• _Records provided_
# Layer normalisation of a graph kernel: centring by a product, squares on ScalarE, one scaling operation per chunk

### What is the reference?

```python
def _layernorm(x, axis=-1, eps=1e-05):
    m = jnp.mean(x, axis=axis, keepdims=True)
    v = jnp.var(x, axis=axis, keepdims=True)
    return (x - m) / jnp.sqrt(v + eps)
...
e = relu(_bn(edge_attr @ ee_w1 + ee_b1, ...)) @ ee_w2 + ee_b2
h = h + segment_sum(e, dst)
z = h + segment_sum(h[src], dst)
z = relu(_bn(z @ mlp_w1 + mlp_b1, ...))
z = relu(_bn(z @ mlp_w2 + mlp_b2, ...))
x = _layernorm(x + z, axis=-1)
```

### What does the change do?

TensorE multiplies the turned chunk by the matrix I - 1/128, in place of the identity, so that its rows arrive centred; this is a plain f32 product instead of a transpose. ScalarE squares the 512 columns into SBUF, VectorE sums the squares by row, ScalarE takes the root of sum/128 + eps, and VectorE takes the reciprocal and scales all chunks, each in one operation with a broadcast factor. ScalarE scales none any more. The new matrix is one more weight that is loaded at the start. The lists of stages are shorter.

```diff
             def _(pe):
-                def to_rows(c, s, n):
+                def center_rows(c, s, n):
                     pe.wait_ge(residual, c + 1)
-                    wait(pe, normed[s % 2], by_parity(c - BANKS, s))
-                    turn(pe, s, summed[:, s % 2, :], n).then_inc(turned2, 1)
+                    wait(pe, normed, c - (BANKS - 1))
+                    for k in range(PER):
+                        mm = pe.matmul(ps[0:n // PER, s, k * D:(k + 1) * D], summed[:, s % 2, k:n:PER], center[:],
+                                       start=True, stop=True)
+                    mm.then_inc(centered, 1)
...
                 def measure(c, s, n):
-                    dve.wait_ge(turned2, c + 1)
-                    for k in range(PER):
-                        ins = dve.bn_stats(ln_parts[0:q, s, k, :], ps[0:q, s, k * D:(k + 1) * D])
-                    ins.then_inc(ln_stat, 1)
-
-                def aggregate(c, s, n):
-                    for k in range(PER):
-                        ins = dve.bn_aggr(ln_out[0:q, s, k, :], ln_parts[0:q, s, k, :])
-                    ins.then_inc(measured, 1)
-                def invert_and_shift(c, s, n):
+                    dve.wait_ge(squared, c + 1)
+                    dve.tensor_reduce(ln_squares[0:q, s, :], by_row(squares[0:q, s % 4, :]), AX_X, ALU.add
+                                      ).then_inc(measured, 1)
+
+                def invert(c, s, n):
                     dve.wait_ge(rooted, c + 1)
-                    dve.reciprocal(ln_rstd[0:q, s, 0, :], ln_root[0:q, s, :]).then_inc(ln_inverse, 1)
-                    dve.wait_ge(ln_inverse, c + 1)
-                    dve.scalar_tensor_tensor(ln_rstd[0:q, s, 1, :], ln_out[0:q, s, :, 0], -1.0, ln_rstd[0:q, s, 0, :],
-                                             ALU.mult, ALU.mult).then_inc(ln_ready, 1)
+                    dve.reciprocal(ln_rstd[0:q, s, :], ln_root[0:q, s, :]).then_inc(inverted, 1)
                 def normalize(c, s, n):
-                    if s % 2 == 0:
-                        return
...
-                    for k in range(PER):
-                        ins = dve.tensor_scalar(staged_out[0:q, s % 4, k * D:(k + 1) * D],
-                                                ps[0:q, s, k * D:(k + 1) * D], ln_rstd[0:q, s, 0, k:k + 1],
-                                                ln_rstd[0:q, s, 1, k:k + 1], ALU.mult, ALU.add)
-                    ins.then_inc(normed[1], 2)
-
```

• _Task_
Go through the material and copy every line in which the word "start" occurs.

• _Solution for this exercise_
TensorE multiplies the turned chunk by the matrix I - 1/128, in place of the identity, so that its rows arrive centred; this is a plain f32 product instead of a transpose. ScalarE squares the 512 columns into SBUF, VectorE sums the squares by row, ScalarE takes the root of sum/128 + eps, and VectorE takes the reciprocal and scales all chunks, each in one operation with a broadcast factor. ScalarE scales none any more. The new matrix is one more weight that is loaded at the start. The lists of stages are shorter.
+                                       start=True, stop=True)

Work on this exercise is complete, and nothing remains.